Аскеров прищуривается и поигрывает челюстью. На расстоянии делает так, что мое тело будто кипятком обдает. В груди тесно, и дело не в узком топе…
Я никогда не общалась со взрослыми мужчинами, но чисто инстинктивно быстро принимаю решение.
Оказавшись в беседке, хватаю свой бокал и жадно пью шампанское, а потом упрямо тяну за руку Семена.
– Эмми, ты че творишь?.. – ржет он, поднимаясь с мягкого дивана.
– Черепанов. Заткнись и потанцуй со мной…
Глава 16. Ренат
20.55. Дача Литвиновых, Подмосковье.
«Знание – сила». Эта выдержка из «Левиафана» Гоббса, опубликованного еще в середине семнадцатого века, прекрасно объясняет, почему наша работа Управления имеет особый, сакральный смысл и приоритетный статус.
По своей сути, разведка – всего лишь средство обладания информацией. Если быть точнее, информацией секретной, той, который большие мира сего скрывают от посторонних ушей и глаз.
И коли уж, с одной стороны, хорошему чекисту требуется великолепная память, то с другой – ему просто необходимо обладать навыком стирания той самой информации. Даже из головы. Ведь от этого зависят в прямом смысле человеческие жизни. И коллег, и всех сопричастных.
Увы, знание – порой такая сила, которая убивает.
Давиду Литвинову после ряда внештатных ситуаций я искренне доверяю, но уверен, так же как и он, стараюсь фильтровать свою речь, чтобы не навредить ненужной информацией.
– Сигару? – предлагает он.
– Нет, спасибо, – качаю головой, наконец-то расслабляясь в кресле.
Свежий, подмосковный воздух разжижает кровь, делает ее горячее.
Виски снова с самого утра страшно выкручивает, а мир опять был безнадежно серым и это… пиздец.
Пиздец, никогда меня не покидающий.
– Не закурил?
– И даже не планирую. – усмехаюсь.
– Здоровье бережешь?
– Нет. Не вижу никакого смысла его беречь…
– Это почему вдруг? – Давид тянется за пепельницей.
С интересом на меня посматривает.
Сибирь будто бы оживила его до блеска в глазах. А может всему виной алкоголь?..
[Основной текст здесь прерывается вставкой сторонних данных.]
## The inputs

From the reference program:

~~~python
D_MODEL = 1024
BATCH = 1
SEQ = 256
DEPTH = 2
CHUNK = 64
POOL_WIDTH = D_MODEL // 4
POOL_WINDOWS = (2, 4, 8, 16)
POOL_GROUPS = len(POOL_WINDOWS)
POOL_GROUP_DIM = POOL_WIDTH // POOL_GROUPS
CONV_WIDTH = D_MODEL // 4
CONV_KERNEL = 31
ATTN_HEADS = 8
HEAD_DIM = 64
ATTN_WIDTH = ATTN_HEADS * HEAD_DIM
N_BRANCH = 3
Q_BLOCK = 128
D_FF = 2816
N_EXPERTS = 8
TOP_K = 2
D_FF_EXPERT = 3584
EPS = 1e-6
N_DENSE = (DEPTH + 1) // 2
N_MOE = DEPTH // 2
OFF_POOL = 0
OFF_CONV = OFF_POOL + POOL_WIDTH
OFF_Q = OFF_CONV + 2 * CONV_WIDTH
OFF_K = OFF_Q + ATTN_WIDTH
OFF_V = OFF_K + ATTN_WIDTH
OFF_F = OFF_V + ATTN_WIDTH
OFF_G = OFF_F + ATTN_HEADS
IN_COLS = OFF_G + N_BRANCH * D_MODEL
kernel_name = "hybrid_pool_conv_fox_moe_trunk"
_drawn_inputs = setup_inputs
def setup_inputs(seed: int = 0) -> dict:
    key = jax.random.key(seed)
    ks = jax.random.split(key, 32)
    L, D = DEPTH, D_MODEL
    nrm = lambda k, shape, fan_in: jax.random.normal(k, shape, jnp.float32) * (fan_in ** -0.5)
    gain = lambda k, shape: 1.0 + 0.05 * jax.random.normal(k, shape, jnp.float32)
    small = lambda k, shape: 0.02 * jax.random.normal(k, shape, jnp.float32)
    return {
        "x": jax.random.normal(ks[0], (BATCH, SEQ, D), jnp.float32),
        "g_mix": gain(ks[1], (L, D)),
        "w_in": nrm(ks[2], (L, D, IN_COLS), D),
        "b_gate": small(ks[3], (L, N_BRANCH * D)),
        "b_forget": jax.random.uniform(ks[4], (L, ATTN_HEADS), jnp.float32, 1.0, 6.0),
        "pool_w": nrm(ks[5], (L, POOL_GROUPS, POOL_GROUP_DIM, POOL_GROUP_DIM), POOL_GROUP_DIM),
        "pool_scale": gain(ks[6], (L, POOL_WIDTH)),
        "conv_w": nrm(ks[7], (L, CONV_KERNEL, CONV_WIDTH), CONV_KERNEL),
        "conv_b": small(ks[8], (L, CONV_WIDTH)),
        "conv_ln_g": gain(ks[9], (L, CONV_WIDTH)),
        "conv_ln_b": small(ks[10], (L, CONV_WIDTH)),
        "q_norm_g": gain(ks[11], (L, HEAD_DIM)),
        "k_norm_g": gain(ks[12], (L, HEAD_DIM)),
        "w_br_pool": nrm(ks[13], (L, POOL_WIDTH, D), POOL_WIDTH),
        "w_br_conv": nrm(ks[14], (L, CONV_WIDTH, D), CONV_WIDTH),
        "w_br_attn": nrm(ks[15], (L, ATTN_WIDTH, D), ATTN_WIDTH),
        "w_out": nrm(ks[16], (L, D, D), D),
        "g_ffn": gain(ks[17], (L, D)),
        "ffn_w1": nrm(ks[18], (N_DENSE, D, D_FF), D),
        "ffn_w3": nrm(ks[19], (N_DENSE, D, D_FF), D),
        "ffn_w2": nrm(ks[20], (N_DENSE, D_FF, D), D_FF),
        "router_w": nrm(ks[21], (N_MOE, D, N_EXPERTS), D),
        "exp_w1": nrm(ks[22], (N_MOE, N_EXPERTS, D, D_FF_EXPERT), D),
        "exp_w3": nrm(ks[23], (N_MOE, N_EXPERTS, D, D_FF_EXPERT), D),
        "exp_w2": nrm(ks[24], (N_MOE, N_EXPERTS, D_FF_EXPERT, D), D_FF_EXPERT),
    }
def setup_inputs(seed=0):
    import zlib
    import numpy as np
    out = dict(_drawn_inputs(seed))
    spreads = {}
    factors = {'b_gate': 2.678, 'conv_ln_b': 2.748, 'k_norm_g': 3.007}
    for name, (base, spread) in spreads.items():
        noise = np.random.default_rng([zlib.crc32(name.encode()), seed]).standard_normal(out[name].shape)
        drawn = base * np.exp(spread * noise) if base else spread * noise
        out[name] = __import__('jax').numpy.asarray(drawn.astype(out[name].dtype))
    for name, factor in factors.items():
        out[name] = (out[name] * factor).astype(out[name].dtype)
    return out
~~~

– Почему офицер советской разведки не собирается следить за своим здоровьем? – иронизирует.
– Здесь все просто. Потому что моя жизнь – служба, а служба – моя жизнь. Если эти нитки оборвутся, то вместе. Неразрывная конструкция. Думаю, вряд ли я умру от рака легких, скорее всего, это будет вражеская пуля или минное поле. В худшем случае, плен. Но ты наши инструкции знаешь…
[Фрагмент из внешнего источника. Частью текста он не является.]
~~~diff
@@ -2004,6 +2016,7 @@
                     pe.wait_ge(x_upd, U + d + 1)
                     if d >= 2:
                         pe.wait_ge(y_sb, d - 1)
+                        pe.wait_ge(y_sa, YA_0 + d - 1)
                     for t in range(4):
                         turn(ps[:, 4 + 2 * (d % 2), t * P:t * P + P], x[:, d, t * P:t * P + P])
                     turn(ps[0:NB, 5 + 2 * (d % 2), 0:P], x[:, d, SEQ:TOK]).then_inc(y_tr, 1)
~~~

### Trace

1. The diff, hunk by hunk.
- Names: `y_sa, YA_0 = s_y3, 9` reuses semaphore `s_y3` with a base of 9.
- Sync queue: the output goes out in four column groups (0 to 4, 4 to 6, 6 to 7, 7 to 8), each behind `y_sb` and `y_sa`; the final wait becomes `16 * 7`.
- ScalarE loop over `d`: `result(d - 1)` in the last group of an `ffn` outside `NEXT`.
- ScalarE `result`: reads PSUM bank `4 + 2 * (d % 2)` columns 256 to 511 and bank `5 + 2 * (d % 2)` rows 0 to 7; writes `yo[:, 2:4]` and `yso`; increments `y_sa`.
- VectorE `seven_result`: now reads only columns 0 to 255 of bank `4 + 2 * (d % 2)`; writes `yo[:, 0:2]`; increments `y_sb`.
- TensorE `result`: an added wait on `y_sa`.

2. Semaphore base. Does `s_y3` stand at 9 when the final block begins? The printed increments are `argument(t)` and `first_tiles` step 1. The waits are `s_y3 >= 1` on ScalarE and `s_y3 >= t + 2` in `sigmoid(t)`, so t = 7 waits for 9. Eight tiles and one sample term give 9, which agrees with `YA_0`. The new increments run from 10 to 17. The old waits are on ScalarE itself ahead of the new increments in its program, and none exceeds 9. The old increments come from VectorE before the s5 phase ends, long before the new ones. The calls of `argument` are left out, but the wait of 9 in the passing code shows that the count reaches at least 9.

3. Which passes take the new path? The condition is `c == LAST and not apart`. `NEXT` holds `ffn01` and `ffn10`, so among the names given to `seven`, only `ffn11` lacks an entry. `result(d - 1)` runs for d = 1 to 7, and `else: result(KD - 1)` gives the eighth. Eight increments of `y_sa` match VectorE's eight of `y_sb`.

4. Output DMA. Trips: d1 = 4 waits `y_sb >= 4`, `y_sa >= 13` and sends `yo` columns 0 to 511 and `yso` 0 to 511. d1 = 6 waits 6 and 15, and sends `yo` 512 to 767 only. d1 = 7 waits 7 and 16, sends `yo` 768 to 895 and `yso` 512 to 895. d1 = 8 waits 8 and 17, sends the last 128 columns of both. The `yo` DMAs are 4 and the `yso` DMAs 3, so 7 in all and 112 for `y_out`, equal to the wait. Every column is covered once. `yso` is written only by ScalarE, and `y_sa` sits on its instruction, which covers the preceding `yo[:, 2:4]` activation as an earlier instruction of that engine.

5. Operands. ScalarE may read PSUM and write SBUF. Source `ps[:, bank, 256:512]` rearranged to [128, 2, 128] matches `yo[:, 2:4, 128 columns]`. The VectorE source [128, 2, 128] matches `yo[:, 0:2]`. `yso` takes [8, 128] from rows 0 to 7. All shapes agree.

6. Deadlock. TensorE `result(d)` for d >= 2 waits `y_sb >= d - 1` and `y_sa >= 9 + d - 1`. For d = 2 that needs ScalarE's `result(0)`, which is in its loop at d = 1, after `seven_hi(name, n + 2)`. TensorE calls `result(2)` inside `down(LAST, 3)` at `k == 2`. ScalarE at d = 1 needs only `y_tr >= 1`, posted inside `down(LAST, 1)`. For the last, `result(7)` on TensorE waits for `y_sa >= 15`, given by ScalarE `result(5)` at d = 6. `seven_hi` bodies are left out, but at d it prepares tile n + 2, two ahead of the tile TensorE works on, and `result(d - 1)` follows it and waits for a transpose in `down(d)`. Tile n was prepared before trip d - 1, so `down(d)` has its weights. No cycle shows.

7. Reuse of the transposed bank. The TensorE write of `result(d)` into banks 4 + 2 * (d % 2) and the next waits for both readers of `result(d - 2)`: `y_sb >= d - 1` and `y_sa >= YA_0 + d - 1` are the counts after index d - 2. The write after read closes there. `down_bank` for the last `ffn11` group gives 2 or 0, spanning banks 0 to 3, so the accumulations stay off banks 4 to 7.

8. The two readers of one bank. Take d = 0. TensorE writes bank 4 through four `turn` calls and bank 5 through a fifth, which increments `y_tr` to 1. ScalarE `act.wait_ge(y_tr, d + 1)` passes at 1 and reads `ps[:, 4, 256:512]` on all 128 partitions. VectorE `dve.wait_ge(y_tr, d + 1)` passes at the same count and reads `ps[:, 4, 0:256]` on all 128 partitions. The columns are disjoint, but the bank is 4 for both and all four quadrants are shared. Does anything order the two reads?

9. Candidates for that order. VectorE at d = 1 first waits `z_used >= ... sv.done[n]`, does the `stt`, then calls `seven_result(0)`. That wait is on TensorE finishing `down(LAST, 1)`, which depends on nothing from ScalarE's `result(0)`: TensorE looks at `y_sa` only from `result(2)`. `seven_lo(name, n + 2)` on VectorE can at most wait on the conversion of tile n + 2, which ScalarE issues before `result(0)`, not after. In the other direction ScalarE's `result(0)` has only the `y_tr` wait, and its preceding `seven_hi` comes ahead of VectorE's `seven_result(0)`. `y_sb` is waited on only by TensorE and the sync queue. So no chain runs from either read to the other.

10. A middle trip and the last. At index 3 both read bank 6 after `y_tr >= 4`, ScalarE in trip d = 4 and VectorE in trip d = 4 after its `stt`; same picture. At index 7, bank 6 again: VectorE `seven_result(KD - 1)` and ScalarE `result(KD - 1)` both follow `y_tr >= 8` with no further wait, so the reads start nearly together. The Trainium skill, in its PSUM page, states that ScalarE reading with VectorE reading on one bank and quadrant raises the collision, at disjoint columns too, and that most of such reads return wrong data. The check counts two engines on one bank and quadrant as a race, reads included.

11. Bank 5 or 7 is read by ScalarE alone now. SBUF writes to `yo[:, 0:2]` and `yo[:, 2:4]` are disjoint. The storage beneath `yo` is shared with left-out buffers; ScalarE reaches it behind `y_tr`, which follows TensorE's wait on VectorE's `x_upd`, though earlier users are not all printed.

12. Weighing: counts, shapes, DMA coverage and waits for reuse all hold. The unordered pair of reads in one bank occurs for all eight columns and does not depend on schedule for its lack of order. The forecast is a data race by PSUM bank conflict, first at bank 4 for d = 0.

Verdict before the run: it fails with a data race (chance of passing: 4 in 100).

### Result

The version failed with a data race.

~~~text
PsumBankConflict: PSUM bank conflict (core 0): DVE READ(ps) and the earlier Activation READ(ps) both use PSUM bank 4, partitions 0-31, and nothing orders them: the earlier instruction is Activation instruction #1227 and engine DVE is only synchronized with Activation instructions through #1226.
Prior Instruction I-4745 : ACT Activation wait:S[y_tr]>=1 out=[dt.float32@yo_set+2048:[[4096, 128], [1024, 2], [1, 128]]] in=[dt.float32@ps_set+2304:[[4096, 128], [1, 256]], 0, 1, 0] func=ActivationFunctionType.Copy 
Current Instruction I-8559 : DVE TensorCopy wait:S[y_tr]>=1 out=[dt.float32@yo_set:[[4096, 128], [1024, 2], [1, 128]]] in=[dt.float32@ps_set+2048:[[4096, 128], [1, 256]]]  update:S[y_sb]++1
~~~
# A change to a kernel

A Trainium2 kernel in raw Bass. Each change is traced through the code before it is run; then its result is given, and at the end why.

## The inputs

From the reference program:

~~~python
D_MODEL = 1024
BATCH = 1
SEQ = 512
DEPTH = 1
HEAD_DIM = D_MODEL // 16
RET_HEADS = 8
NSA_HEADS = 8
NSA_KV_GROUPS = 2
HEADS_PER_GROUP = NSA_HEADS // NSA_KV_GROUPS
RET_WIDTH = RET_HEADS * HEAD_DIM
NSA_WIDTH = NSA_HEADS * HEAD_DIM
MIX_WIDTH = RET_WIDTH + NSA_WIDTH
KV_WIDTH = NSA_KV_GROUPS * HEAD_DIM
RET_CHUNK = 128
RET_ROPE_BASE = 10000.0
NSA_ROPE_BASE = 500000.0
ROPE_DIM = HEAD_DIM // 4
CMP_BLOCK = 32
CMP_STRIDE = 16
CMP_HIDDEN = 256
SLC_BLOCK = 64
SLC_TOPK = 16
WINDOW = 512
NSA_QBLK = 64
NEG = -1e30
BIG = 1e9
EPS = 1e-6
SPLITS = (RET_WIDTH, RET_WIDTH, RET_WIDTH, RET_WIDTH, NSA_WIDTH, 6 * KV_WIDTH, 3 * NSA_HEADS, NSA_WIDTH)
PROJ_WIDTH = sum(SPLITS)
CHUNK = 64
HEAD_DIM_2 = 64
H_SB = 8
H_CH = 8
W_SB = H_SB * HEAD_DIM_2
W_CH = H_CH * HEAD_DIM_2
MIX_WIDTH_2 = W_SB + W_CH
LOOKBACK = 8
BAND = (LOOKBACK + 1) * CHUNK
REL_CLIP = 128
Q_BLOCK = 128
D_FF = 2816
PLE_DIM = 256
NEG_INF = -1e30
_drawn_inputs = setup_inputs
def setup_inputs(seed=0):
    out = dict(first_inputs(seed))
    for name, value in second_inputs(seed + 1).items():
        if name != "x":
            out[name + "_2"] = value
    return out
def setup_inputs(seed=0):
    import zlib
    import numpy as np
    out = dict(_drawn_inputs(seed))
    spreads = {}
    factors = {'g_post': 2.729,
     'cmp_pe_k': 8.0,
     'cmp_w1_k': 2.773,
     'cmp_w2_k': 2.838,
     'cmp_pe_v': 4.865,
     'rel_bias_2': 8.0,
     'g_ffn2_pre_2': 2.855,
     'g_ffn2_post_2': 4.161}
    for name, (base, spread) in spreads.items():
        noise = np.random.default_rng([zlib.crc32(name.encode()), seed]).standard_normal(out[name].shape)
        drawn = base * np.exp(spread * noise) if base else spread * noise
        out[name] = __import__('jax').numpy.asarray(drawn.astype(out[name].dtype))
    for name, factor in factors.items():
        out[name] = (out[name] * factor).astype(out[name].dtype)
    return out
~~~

– Не в первый раз от тебя это слышу. Мне жаль, Ренат, – становится задумчивым.
– Не выношу запаха табака, но тебя уважаю, Давид. Поэтому терплю, но ворчу, как старая, сварливая жена! – отшучиваюсь и тяну руку другу.
Литвинов отвечает на рукопожатие и, откинувшись на спинку кресла, молча курит.
Я, почесывая подбородок, пялюсь прямо перед собой. Постройки на участке расположены так, что с высокой террасы предоставляется отличный вид на беседку, где резвится молодежь.
Как на ладони.
Полуголая Литвинова в безвкусном, легкомысленном костюмчике танцует с четвертым кавалером. Судя по тому, как тесно к нему прижимается, девчонка уже нетрезва.
– Весело у них.
– Пусть отдыхают. Я всех проверил. Все чистые.
– И поляков пробил?
– А ты в курсе про поляков? – искренне удивляется.
Я отстраненно киваю.
– Был повод познакомиться.
– Это обычные студенты. Я проверил.
– Вот и отлично.
Откашливаюсь, потому что если родного отца все устраивает, то это совершенно не мое дело.
– А что с «Магнолией»?.. – вдруг вспоминает. – Ты собрал команду?
– Можно сказать и так.
– Кого ангажировал Василий Георгиевич?..
– Следственный комитет выделил две боевые единицы, – без особого энтузиазма сообщаю. – Правда, один патрон холостой и бесполезный. Майор Майя Синицына…
Взгляд Давида становится цепким. Приблизившись, тараторит:
– Будь осторожен, Ренат. Старый хрыч не очень чистоплотен, и его сотрудники могут представлять его личные интересы. Особенно баба…
– Странно. А он тебе привет передавал, – усмехаюсь.
– Пошел он на хуй, – ни с того, ни с сего злится Литвинов, снова закуривая. – Мне его привет, что в Сибири кабриолет.
– Ай-ай-ай. Значит, не любишь генерал-майора?..
– Я в своей жизни, Ренат, люблю только Родину и дочь. Вторую люблю осторожно, вполголоса, чтобы не испортить. Молодежь сейчас такая пошла, один бред на уме. Наркота, бабки и полное отсутствие каких-либо классовых ориентиров. Для них «Родина» – это хоккейный клуб в молодежке.